While Hersonski never addresses this particular issue directly, the format of her film brilliantly foregrounds the difficulty of extracting truth from incomplete historical records—as all records necessarily are. Hersonski weaves together excerpts from diaries of ghetto residents, transcripts from the Nuremberg Trials, Nazi bureaucratic records, additional personal footage shot by Nazi cameramen and most powerfully, contemporary real-time commentaries from ghetto survivors watching the Nazi footage in front of Hersonski’s camera. As they view the footage, they critique and connect with the scenes, providing personal and emotional detailing to terrible images that threaten to become rote. Their emotional responses to the suffering are most moving—when they shield their eyes from the scenes of piled dead bodies, there is a painful psychological immediacy—but the most historically interesting bits of their commentary are their responses to the scenes of Jewish wealth. They don’t deny that there were wealthier Jews in the ghetto; in fact, several of the survivors affirm that they existed. They point out how few of them there were (one says maybe 20 people in the ghetto’s population of 400,000 could afford to go to the restaurant seen in the footage), but they acknowledge their existence. This testimony offers a more nuanced portrait of ghetto society while not denying that life for the overwhelming majority of ghetto residents was utterly wretched. Just as importantly, their testimony highlights how all historiography is necessarily a process of selective accounting, and always bears a volatile relationship to the truth. While Dargis is right about Hersonski’s “ethical insistence that there are true things in the world, and that it is necessary for us to know them,” Hersonski is also insistent that there can never be a one-to-one correspondence between history and truth. As she told me in an interview, “Certainly the film is about the nature of documentation itself and the inability to capture reality as such. … Always capturing one aspect, or more than one aspect, but never the thing itself. … It’s something beyond language and image.”

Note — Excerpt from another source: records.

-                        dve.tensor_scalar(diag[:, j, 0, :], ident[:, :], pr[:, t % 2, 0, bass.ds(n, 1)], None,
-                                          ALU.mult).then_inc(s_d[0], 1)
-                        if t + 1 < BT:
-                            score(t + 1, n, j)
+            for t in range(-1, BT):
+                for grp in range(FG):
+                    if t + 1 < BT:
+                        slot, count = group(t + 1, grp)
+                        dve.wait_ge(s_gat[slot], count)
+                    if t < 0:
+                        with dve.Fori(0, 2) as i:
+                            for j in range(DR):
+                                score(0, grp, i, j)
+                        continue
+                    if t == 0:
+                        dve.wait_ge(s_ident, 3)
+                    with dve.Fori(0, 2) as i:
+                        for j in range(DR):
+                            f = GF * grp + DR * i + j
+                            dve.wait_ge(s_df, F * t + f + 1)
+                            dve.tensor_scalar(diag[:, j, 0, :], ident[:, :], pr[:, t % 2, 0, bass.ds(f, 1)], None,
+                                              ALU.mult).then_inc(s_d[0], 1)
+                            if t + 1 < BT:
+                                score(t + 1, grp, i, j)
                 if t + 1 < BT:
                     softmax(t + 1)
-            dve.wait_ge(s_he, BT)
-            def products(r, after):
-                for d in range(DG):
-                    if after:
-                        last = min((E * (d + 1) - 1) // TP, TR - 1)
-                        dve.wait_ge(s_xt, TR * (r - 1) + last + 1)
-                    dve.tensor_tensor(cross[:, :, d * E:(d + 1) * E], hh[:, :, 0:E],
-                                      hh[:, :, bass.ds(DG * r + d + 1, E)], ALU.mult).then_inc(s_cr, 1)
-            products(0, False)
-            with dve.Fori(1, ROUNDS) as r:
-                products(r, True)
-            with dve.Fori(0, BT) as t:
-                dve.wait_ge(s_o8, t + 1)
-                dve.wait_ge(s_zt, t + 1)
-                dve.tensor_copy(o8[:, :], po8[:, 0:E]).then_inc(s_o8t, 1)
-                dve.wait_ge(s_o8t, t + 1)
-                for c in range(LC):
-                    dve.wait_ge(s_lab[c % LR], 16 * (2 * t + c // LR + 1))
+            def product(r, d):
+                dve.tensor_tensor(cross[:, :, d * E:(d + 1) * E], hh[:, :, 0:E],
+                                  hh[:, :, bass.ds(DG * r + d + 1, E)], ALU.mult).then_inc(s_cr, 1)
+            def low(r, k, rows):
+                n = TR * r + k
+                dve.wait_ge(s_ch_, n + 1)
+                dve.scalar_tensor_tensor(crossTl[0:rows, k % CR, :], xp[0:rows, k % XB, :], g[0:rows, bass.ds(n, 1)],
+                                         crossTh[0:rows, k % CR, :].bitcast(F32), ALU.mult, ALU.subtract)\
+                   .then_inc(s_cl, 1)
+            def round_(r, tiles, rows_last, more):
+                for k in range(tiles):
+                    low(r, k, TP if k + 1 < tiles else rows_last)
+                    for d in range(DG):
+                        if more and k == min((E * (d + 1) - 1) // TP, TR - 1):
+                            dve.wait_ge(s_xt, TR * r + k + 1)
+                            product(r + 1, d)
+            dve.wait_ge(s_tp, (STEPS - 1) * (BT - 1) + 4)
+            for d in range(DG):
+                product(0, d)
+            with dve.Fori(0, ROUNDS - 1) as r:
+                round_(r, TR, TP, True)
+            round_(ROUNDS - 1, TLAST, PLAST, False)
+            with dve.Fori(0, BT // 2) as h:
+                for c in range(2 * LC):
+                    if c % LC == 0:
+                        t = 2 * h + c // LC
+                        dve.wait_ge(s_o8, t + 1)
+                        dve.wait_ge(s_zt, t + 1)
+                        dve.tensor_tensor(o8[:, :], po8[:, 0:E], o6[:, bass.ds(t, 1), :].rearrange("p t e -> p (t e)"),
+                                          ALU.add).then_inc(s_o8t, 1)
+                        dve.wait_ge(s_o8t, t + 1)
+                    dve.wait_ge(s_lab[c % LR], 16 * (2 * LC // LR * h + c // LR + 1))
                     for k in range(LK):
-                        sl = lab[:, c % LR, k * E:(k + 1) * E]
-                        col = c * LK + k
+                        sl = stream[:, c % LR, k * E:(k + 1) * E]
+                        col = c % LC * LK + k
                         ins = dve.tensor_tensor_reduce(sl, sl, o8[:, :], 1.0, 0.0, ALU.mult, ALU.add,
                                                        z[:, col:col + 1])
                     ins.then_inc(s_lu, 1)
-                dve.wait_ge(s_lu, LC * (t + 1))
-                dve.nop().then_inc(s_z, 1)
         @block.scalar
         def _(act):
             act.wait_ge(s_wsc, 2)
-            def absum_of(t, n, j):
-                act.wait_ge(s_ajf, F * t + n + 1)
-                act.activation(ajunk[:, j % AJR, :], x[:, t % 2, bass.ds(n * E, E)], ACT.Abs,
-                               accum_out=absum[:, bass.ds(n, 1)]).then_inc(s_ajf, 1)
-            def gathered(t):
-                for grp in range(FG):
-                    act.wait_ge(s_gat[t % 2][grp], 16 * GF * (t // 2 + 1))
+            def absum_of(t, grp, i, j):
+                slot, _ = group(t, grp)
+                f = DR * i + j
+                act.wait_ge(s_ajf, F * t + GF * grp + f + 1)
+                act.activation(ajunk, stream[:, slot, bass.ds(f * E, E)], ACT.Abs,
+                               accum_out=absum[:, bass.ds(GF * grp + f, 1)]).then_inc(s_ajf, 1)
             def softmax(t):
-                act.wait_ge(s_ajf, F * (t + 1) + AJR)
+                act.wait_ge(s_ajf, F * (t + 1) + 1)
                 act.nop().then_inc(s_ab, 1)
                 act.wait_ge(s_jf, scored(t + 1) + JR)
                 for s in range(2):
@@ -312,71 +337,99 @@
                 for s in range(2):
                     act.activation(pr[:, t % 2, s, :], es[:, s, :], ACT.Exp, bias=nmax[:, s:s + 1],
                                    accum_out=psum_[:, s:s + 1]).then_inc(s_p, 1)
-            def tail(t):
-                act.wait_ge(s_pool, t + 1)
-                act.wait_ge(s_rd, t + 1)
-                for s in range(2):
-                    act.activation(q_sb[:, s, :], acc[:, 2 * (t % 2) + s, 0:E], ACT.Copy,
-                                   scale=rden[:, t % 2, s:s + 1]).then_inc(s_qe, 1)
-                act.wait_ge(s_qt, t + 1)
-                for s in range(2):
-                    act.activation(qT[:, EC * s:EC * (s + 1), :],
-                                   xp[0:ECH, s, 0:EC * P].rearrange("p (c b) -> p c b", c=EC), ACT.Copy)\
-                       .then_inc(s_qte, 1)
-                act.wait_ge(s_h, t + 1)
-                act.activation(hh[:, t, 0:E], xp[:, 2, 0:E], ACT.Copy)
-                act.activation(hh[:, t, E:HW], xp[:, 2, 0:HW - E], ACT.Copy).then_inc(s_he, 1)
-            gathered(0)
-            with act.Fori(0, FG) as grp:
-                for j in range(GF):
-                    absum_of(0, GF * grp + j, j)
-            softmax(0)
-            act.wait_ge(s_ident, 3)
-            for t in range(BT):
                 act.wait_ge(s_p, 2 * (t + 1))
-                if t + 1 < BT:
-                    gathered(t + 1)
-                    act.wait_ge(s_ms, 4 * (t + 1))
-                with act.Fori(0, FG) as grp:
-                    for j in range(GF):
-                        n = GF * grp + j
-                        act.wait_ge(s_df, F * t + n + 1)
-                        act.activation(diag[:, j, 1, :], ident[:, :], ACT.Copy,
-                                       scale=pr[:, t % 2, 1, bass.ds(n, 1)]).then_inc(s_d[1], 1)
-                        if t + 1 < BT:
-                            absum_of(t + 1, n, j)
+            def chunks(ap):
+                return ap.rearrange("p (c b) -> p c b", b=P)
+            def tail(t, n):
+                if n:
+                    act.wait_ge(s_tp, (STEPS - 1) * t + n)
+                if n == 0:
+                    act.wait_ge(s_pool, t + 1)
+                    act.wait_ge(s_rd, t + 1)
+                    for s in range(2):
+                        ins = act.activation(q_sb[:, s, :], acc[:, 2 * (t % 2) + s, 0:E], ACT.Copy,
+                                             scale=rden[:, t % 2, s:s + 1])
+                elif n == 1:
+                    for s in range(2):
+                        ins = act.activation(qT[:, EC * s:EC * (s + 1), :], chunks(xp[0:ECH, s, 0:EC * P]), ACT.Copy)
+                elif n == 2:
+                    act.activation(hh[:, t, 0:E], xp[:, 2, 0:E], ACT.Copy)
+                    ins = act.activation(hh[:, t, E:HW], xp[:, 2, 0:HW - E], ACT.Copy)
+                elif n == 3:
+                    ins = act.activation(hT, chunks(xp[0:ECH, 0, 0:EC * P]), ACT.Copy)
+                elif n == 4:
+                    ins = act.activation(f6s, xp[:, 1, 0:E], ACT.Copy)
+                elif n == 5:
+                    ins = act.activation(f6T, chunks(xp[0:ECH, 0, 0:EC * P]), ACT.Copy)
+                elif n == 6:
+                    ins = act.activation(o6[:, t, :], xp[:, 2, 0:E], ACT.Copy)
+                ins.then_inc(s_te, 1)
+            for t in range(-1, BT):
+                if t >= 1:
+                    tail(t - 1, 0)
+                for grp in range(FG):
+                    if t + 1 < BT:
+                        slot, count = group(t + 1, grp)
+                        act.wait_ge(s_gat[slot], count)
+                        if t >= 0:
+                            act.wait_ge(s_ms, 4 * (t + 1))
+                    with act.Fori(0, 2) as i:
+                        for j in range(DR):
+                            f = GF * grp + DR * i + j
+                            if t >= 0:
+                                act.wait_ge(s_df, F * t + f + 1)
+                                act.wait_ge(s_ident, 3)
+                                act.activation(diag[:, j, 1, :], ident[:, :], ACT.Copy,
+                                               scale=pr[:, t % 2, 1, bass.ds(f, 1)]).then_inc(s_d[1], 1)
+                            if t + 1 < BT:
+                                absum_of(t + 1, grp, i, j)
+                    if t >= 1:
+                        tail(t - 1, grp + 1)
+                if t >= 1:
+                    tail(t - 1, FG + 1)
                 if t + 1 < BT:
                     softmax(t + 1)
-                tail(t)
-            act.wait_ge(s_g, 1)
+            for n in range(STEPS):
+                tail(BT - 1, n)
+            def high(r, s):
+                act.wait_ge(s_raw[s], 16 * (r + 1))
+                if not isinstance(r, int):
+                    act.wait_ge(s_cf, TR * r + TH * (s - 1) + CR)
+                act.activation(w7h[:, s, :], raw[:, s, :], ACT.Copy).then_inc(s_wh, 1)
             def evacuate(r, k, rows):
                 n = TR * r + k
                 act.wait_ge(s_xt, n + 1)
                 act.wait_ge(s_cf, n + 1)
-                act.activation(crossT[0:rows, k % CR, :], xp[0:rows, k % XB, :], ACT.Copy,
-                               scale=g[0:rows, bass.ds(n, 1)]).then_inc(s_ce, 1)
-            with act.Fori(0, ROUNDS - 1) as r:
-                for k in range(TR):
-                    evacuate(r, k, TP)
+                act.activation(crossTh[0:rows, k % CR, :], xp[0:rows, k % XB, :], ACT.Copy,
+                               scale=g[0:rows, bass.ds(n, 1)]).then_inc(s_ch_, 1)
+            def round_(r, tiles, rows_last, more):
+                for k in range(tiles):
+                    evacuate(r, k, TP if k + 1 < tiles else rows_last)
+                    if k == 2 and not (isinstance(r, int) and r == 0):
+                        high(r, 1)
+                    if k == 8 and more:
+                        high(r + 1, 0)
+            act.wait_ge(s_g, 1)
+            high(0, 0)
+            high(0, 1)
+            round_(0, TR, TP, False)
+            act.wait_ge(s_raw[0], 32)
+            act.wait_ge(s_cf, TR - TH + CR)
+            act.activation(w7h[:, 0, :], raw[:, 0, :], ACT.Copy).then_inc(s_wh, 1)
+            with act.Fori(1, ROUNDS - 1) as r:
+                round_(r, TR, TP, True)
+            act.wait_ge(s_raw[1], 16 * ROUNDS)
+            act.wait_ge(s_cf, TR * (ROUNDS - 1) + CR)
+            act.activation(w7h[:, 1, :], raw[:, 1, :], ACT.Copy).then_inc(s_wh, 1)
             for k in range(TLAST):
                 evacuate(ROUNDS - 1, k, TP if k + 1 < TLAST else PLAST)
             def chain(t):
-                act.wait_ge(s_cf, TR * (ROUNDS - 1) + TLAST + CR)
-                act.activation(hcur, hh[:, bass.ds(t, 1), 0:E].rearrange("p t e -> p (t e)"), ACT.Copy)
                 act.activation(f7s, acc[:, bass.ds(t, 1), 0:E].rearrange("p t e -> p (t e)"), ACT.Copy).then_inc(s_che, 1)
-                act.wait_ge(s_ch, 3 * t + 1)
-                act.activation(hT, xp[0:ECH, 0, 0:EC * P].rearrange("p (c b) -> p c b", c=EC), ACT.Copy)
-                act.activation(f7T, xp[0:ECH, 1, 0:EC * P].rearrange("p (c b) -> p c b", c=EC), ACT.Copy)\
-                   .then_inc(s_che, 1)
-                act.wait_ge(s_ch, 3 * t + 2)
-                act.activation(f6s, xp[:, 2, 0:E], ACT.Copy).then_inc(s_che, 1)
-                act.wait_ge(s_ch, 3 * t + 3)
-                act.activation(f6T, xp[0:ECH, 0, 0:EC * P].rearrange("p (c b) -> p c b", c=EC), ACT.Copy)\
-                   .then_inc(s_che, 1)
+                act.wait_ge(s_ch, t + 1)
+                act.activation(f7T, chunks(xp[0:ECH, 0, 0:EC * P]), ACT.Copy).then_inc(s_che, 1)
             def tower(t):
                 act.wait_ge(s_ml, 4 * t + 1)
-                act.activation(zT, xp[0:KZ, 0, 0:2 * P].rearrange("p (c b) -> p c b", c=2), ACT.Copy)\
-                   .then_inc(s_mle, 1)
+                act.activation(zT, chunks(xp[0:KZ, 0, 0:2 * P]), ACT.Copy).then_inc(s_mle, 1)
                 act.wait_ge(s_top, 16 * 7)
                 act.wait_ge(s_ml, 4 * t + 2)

A Film Unfinished is less important for correcting a historical misconception, as a number of critics claim, than it is for its attention to the problems of historiography. Professional historians understand these problems well, but untrained consumers of popular history have a much dimmer understanding. On the one hand, a historian must make decisions on what evidence to share, and those decisions are inevitably partially motivated by ideology. On the other hand, it is possible to arrive at a “best version” of the truth by judiciously and objectively piecing together all the available evidence. A Film Unfinished is a reminder that every historical account is, by its nature, unfinished.